From the records below, state how many lines hold the string "sems", without any other text.

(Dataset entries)
______________________________

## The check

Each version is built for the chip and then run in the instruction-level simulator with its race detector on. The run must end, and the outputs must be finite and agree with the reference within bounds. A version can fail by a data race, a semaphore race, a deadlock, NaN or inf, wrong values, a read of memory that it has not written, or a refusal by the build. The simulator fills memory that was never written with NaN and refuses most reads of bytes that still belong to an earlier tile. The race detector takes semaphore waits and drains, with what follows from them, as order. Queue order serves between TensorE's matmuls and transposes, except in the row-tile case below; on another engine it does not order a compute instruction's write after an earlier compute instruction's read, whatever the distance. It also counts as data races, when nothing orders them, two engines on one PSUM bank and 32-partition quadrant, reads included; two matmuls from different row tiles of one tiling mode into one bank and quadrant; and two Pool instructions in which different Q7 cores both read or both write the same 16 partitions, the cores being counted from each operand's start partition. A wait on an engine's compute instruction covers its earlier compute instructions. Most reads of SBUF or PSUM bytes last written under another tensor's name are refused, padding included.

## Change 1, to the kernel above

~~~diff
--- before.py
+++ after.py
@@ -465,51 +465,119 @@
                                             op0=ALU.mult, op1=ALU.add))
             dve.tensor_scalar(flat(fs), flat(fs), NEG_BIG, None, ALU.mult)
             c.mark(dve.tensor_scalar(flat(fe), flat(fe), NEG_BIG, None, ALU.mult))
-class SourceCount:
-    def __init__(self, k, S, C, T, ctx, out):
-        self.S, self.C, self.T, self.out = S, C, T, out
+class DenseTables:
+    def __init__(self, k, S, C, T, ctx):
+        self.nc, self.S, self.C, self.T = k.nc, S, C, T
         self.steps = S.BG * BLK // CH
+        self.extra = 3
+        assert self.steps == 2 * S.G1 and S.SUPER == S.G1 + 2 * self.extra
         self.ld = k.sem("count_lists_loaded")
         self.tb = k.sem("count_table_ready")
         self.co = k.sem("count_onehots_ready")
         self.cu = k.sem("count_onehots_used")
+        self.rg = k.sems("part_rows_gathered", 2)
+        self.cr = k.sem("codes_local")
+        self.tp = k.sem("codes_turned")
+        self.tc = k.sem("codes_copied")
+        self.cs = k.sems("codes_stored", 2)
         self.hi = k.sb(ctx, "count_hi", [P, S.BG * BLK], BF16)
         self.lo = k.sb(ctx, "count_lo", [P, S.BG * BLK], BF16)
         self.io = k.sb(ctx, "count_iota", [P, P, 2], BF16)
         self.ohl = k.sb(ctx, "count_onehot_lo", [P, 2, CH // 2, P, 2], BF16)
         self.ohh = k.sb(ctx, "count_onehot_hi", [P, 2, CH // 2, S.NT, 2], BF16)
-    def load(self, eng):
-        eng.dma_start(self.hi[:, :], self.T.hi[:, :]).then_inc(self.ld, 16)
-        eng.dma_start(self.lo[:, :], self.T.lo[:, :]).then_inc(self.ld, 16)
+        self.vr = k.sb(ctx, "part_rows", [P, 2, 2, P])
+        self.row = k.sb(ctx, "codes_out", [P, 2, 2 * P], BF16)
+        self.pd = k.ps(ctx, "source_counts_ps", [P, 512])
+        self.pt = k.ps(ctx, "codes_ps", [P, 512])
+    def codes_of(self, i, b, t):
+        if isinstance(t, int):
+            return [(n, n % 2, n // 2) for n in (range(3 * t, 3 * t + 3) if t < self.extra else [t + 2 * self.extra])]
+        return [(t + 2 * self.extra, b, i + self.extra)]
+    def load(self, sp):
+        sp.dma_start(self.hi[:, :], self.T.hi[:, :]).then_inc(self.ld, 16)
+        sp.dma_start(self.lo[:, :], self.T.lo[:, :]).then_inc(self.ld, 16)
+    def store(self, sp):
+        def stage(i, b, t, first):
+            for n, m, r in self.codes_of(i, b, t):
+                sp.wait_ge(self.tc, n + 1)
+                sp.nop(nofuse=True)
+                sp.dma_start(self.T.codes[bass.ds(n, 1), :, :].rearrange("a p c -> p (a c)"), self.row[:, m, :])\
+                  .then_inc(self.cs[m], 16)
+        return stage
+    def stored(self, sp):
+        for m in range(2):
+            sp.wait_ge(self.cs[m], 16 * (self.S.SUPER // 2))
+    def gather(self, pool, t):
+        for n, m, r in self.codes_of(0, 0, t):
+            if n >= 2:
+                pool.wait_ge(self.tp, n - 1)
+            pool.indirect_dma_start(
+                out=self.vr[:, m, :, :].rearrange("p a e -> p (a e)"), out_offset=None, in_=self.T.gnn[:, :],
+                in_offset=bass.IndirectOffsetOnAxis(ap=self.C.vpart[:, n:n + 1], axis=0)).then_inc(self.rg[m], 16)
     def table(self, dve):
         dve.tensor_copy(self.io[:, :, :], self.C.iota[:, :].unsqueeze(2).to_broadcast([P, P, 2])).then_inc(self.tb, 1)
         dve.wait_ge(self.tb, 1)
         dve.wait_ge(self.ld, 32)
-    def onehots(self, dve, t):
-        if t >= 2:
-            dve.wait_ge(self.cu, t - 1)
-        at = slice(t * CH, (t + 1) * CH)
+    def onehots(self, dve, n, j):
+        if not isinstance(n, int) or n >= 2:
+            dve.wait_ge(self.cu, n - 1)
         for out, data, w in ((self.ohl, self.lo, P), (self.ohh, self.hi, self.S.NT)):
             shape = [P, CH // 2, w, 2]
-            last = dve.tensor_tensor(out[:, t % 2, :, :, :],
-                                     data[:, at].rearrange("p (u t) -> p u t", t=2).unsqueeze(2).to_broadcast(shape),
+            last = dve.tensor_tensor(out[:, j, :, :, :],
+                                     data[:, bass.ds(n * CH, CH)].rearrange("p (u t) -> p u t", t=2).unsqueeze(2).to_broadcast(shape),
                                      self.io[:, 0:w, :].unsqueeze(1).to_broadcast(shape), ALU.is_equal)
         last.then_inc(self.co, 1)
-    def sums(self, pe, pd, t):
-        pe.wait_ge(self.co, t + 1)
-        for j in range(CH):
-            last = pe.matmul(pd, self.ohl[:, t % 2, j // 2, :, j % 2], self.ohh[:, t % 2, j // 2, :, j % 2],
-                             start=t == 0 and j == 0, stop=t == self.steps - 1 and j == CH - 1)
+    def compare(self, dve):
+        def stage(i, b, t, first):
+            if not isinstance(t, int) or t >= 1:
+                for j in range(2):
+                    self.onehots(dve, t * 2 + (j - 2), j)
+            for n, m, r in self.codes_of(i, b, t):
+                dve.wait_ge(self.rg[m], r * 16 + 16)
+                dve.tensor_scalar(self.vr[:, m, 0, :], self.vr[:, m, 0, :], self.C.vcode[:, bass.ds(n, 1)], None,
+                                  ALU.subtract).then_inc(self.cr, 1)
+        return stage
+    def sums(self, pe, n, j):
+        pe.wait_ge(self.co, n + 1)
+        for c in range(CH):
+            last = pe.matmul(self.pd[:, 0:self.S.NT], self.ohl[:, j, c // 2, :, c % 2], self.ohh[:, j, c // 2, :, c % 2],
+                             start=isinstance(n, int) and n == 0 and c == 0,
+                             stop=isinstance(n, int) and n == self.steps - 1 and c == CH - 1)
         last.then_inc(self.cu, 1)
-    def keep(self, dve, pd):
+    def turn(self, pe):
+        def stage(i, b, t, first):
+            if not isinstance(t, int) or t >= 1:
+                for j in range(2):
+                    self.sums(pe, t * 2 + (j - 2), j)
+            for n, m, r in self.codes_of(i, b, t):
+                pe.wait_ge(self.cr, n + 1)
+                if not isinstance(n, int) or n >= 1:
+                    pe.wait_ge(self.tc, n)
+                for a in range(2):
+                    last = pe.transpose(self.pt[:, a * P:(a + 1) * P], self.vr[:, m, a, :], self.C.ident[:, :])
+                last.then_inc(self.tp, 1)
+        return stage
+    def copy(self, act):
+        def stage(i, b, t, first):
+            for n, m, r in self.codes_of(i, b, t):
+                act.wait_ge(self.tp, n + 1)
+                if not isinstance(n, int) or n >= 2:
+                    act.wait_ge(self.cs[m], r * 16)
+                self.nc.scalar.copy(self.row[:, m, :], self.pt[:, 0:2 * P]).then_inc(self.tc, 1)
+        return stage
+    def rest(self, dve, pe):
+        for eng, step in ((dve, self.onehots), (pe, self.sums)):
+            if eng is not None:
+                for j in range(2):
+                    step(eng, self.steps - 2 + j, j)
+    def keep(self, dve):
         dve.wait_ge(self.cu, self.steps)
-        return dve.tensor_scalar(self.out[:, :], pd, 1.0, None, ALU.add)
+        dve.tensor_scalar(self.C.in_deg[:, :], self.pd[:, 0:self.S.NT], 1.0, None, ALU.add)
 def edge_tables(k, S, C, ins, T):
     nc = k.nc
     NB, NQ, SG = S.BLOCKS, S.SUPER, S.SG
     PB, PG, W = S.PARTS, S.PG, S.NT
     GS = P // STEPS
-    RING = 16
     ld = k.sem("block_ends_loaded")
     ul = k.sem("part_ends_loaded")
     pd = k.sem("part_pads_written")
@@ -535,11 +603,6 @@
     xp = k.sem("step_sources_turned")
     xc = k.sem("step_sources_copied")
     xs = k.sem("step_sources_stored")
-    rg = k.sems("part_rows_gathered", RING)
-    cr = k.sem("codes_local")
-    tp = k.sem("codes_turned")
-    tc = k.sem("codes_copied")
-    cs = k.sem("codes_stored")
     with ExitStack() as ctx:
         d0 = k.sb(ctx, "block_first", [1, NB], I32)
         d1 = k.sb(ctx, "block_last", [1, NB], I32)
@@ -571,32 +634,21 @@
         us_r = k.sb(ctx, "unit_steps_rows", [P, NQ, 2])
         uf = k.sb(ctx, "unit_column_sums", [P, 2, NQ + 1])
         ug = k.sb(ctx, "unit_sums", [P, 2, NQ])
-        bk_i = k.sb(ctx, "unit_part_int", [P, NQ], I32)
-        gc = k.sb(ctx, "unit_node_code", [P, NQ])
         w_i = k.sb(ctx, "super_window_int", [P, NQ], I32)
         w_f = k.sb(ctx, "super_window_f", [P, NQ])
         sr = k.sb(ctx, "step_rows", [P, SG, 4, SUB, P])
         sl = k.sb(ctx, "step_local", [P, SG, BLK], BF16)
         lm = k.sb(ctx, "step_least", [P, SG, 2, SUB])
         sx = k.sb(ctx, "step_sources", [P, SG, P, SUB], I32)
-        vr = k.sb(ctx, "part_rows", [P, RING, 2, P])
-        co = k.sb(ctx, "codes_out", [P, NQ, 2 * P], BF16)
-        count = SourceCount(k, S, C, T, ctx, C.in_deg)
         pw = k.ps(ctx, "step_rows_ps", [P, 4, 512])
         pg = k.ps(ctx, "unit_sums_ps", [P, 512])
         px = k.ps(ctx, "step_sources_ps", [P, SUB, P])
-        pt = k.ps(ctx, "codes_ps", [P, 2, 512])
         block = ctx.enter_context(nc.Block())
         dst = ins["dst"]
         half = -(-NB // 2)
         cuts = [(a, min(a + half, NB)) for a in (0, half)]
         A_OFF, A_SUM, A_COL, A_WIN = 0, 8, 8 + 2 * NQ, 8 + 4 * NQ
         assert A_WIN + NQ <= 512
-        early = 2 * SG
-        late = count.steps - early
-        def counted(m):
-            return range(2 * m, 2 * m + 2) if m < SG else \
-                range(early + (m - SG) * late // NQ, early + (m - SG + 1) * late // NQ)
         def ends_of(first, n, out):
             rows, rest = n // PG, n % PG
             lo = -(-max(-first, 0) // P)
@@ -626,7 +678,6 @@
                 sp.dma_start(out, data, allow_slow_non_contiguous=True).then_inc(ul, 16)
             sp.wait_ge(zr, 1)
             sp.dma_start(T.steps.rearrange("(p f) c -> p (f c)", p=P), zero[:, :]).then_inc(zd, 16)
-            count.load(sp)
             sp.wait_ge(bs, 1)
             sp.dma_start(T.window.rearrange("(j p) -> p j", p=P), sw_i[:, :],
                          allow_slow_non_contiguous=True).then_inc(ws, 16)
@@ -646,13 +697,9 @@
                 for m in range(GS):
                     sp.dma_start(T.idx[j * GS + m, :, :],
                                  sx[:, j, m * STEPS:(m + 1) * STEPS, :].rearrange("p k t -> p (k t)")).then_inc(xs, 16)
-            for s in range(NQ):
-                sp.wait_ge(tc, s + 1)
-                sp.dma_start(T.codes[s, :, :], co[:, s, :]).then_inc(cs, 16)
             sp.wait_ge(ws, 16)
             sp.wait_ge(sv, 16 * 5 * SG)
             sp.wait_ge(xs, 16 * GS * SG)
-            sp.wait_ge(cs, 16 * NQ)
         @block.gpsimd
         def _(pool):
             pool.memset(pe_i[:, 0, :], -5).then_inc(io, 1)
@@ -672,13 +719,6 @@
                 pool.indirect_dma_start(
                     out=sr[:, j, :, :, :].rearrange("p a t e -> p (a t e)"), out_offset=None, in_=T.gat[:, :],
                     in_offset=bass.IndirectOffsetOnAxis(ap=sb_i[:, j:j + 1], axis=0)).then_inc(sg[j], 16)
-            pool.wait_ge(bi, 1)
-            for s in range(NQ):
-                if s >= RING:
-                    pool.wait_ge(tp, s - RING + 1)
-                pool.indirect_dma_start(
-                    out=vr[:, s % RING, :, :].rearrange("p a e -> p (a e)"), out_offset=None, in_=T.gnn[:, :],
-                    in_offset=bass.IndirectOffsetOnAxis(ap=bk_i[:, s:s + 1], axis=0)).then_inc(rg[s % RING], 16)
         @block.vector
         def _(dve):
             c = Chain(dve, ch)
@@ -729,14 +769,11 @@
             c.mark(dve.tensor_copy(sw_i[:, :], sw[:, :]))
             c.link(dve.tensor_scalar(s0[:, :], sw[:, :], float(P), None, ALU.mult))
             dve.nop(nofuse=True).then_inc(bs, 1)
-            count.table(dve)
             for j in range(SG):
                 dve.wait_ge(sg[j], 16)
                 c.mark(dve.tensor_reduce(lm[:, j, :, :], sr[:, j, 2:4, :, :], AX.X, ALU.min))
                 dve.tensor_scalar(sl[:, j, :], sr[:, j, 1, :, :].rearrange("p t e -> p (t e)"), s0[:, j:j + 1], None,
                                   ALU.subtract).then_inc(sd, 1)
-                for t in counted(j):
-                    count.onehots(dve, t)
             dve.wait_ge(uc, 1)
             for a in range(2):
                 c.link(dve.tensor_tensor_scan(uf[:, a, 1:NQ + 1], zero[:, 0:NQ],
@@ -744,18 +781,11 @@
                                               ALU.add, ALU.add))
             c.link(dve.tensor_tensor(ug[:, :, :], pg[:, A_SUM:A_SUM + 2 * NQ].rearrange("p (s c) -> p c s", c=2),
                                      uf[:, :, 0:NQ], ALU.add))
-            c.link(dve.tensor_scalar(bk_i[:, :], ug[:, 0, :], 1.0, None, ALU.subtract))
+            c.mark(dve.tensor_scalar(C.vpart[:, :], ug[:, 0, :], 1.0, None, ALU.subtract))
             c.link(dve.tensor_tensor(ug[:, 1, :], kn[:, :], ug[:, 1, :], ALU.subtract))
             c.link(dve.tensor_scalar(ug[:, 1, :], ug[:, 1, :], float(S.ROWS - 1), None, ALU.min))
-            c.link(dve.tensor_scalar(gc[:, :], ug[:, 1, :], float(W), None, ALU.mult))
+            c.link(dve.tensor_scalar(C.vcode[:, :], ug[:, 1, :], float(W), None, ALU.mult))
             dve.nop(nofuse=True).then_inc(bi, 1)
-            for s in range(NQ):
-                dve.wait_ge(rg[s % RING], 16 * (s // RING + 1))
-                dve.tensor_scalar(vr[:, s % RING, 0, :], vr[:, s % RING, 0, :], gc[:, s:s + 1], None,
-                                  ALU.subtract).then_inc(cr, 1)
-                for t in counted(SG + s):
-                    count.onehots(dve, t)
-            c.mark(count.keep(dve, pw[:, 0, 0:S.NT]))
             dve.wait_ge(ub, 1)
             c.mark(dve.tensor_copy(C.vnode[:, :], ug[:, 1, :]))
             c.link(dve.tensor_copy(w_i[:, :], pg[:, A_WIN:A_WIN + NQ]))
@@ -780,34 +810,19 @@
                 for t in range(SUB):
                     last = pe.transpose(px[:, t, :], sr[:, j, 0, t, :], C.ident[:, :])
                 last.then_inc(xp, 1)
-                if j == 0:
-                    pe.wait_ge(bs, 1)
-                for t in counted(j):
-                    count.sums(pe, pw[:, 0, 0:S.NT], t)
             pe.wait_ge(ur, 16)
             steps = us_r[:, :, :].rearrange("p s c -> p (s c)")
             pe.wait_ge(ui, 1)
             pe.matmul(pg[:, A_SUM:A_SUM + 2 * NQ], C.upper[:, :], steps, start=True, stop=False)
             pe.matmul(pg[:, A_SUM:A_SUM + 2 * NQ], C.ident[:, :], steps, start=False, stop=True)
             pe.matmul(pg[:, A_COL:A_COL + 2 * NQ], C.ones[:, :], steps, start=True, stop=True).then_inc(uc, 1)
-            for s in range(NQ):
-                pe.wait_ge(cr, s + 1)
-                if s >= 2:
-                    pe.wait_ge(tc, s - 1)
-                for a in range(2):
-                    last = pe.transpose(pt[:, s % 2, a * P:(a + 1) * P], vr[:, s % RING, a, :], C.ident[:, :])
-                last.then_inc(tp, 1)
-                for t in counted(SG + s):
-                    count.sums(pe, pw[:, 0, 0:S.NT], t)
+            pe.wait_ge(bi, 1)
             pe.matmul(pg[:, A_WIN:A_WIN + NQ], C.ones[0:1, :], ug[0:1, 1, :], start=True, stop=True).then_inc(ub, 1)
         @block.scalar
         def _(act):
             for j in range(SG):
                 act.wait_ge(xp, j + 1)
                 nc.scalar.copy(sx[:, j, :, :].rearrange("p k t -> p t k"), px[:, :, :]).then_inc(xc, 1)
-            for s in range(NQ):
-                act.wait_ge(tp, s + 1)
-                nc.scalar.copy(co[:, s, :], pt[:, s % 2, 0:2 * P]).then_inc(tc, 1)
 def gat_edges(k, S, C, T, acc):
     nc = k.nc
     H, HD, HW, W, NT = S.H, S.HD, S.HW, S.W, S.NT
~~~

______________________________

**RESPONSE AREA**
3